Anyway. I didn't say doom. I said severe problems for folks like us that might take a long, long time to unravel, and in the event of major warfare and/or a serious change to fertility somewhere very important, might knock on to correct the population substantially. Any major breakdown of the post-industrial world is gonna kill tens if not hundreds of millions. Maybe more. That isn't doom but it's fucking bad news for everyone of a kind we haven't seen in a long time.

What's so good about 1991

Come on man.
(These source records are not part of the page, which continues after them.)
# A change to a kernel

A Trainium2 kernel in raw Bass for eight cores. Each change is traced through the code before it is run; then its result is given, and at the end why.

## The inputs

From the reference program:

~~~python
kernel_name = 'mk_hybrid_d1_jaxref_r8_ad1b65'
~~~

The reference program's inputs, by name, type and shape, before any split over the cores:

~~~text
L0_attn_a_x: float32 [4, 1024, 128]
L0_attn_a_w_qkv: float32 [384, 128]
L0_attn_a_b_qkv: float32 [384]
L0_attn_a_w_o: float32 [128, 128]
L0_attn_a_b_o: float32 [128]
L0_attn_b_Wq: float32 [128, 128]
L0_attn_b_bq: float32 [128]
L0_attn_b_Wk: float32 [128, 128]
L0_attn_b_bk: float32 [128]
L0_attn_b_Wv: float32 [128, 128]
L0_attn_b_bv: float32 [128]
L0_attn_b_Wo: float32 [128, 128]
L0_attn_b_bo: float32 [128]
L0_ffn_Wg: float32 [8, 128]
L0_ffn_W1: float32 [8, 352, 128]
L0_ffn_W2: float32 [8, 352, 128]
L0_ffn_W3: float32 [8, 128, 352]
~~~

What really important thing happened in 1991 that drastically altered the world's balance of power and saw the conclusion of a decades-long standoff between people with thousands of nuclear weapons between them.
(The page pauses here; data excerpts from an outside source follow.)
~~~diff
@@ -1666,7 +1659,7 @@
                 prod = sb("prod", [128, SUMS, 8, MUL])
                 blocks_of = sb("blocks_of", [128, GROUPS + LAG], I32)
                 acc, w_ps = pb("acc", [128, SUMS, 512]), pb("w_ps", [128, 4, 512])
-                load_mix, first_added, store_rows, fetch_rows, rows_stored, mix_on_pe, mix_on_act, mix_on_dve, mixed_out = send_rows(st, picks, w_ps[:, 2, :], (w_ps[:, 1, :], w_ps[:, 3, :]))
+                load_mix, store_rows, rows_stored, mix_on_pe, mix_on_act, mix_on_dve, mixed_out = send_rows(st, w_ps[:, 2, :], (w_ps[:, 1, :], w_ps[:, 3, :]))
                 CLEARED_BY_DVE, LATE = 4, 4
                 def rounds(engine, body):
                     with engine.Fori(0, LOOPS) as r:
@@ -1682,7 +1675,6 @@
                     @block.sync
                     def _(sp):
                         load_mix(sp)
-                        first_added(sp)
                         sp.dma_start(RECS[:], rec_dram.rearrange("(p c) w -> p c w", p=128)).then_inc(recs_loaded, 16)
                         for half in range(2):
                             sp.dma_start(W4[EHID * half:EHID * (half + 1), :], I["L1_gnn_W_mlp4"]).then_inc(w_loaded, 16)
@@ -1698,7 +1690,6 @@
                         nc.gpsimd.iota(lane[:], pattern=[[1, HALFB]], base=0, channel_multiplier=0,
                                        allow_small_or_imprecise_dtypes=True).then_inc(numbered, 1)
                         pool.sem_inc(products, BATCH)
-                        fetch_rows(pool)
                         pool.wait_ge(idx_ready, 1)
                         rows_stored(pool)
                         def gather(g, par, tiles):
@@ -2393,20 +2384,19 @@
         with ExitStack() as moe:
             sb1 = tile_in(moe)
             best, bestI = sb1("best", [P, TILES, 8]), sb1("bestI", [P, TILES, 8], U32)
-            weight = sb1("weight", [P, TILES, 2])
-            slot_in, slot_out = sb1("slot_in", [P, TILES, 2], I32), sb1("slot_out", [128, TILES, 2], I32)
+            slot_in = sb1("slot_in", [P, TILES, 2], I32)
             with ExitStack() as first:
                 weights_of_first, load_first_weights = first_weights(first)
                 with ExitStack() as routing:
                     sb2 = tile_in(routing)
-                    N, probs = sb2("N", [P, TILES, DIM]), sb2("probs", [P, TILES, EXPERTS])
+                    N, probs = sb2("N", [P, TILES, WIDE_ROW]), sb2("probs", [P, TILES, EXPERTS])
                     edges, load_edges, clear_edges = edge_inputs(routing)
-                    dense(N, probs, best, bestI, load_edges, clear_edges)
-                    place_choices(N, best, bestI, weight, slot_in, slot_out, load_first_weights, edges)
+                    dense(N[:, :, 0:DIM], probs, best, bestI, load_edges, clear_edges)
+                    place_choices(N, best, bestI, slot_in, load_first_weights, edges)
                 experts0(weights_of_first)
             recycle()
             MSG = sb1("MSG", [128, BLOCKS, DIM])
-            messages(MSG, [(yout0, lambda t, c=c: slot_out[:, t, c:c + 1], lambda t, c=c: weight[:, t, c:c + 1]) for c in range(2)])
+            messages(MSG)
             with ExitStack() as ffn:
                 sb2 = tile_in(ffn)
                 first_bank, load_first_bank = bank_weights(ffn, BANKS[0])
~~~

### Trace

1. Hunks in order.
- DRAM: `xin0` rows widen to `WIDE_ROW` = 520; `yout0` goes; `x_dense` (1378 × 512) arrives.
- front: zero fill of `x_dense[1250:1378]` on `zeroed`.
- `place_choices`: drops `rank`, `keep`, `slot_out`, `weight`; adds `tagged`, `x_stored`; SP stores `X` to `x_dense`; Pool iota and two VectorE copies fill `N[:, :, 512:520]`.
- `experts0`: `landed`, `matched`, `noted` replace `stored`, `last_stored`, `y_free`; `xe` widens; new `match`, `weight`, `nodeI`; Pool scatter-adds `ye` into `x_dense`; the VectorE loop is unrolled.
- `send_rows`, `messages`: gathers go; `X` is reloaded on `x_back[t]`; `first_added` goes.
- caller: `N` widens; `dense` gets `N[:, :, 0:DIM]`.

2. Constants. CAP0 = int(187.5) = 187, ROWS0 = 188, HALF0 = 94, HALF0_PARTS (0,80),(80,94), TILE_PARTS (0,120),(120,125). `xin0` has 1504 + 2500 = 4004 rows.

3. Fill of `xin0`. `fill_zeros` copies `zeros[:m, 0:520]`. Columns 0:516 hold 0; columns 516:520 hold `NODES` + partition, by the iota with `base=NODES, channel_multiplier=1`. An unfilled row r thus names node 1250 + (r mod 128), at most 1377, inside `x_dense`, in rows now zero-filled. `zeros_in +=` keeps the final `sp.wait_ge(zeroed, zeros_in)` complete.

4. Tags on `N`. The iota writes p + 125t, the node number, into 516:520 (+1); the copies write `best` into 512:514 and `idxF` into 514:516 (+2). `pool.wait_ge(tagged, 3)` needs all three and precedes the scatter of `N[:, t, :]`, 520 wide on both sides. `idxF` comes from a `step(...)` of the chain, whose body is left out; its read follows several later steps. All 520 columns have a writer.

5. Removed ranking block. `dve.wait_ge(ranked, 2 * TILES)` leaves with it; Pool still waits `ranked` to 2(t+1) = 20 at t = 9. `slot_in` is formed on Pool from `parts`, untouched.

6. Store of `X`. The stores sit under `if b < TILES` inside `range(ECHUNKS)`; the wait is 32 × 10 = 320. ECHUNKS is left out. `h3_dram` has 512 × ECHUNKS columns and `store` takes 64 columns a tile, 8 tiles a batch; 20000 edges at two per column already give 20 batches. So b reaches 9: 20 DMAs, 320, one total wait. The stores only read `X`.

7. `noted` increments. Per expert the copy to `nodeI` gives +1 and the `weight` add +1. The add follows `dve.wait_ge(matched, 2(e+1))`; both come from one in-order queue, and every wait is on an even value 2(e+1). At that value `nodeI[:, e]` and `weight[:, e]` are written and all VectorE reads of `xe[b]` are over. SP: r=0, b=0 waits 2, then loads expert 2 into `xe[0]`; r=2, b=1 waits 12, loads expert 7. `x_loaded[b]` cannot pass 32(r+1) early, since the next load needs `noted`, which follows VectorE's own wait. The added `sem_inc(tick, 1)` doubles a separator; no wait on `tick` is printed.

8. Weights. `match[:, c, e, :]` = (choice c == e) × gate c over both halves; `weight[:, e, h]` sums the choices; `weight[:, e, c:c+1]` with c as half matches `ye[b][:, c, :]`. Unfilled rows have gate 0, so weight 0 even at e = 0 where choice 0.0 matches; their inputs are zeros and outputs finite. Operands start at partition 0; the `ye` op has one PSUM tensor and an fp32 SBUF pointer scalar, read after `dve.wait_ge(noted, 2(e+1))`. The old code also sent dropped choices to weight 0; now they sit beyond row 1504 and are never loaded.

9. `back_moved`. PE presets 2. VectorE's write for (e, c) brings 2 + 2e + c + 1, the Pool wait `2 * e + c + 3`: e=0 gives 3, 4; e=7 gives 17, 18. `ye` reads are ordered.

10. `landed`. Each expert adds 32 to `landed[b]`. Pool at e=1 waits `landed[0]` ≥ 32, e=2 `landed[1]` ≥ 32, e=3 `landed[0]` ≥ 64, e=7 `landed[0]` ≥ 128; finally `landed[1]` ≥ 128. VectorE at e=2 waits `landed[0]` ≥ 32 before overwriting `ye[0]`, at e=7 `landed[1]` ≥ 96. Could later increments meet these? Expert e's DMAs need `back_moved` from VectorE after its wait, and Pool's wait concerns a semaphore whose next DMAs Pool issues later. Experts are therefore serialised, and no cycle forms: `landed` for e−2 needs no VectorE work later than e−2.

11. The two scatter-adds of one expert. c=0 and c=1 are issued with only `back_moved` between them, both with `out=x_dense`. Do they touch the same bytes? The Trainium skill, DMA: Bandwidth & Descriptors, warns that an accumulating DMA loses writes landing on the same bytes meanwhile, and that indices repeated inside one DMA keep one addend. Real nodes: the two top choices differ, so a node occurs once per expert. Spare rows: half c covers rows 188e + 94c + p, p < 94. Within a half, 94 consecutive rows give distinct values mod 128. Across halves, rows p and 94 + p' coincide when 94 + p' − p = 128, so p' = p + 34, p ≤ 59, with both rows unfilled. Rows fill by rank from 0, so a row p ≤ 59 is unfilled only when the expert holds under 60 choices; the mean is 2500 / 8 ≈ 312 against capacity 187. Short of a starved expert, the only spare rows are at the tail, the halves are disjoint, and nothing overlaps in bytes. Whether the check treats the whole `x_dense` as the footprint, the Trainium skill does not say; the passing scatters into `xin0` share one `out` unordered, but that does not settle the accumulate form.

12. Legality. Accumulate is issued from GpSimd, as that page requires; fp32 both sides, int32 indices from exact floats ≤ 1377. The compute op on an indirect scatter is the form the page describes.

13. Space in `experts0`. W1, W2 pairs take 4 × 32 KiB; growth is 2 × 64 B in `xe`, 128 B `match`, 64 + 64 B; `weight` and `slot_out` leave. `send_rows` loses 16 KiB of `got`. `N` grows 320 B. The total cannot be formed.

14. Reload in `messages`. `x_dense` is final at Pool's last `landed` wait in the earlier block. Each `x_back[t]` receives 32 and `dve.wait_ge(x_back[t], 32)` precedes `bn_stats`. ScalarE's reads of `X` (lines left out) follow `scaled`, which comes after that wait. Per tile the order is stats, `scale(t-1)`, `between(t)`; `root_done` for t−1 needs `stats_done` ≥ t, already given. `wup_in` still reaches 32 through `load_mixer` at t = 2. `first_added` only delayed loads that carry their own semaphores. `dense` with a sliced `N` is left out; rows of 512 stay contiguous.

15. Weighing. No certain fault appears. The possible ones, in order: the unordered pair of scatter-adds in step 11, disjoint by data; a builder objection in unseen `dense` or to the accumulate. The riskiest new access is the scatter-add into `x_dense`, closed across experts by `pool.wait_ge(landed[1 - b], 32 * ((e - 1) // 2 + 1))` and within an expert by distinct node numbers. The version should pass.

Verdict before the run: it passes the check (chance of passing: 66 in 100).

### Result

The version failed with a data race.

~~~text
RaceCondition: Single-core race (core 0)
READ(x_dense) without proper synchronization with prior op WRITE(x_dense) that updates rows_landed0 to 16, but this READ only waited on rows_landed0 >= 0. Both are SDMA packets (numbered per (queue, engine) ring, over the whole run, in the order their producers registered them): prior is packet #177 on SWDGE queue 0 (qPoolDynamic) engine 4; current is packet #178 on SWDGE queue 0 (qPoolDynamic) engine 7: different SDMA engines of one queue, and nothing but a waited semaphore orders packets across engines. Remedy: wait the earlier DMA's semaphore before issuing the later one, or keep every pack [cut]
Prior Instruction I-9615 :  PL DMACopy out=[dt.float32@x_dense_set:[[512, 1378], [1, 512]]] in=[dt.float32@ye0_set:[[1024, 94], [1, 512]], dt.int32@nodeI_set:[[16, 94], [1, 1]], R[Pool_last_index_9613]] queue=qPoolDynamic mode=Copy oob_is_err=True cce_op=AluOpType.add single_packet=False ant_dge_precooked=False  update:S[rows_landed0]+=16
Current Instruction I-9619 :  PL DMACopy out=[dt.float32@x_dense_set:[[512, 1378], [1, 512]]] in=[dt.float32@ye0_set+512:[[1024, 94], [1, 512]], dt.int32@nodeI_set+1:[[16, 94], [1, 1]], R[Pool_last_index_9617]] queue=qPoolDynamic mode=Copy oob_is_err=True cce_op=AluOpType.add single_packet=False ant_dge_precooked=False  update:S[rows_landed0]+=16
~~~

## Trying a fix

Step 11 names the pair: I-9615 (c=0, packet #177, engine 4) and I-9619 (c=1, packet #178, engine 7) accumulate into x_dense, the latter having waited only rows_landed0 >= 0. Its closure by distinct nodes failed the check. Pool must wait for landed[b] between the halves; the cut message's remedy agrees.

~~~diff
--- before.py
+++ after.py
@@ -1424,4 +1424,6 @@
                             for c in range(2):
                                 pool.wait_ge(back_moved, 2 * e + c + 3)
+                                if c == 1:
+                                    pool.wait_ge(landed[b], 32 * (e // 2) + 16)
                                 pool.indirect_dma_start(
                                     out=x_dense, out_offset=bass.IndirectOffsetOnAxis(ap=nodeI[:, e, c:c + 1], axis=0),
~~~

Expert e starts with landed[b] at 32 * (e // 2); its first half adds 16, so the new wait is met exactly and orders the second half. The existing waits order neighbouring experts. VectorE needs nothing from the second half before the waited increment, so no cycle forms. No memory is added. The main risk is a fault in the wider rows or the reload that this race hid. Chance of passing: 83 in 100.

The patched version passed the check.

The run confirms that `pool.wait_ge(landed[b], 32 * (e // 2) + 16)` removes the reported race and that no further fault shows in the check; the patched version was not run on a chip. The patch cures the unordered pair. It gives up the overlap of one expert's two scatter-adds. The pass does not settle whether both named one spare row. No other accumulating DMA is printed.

So fuck the name "Doomsday Clock" call it a "Humans Getting Back to Fighting Each Other Again Clock Because This is the Episode We've Seen 1,000 Times Before Clock"

Soviet union fell apart and new russian economy was almost non existent. there was nobody to challenge usa in any kind of way (let alone in a nuclear war), so in the big picture, everything was peaceful

i was born :)

>If this is all it takes to "end civilization" then we must not have created much of it

I think you're greatly underestimating the effects of climate change. When the Earth was 2 degrees colder, what is now New York City was being formed by glaciers.

Veeky Forums everybody!

Climate change will destroy civilization as we know it. Yes, humans will survive but it will be in smaller groups who have to provide themselves with food, clothing, etc. No more huge cities with goods being transported in from all over the world.

>end of globalism and consumerism
fucking good

yeah fuck consumerism!

sent from my iphone

America won the cold war. The doomsday clock actually just measures how fucked people think America is.

And why the fuck not? Do cities not currently exist in extremely cold areas? Are you unaware of modern technology and capability?

We have cities in places with an average temp of 130 fucking degrees, you are all sensationalist morons

It will be gradual and we will adapt and move as need be, it's not going to be a shock wall of waves like the Day After Tomorrow

A smaller country like France could still unleash something like 200+ nuclear warheads with subs alone, that's hardly nothing.
Especially since second strike will likely target mainly large cities.
Would you consider entire destruction of the enemy at the cost of your 10 most populated cities an acceptable bargain? I bet most countries hopefully don't.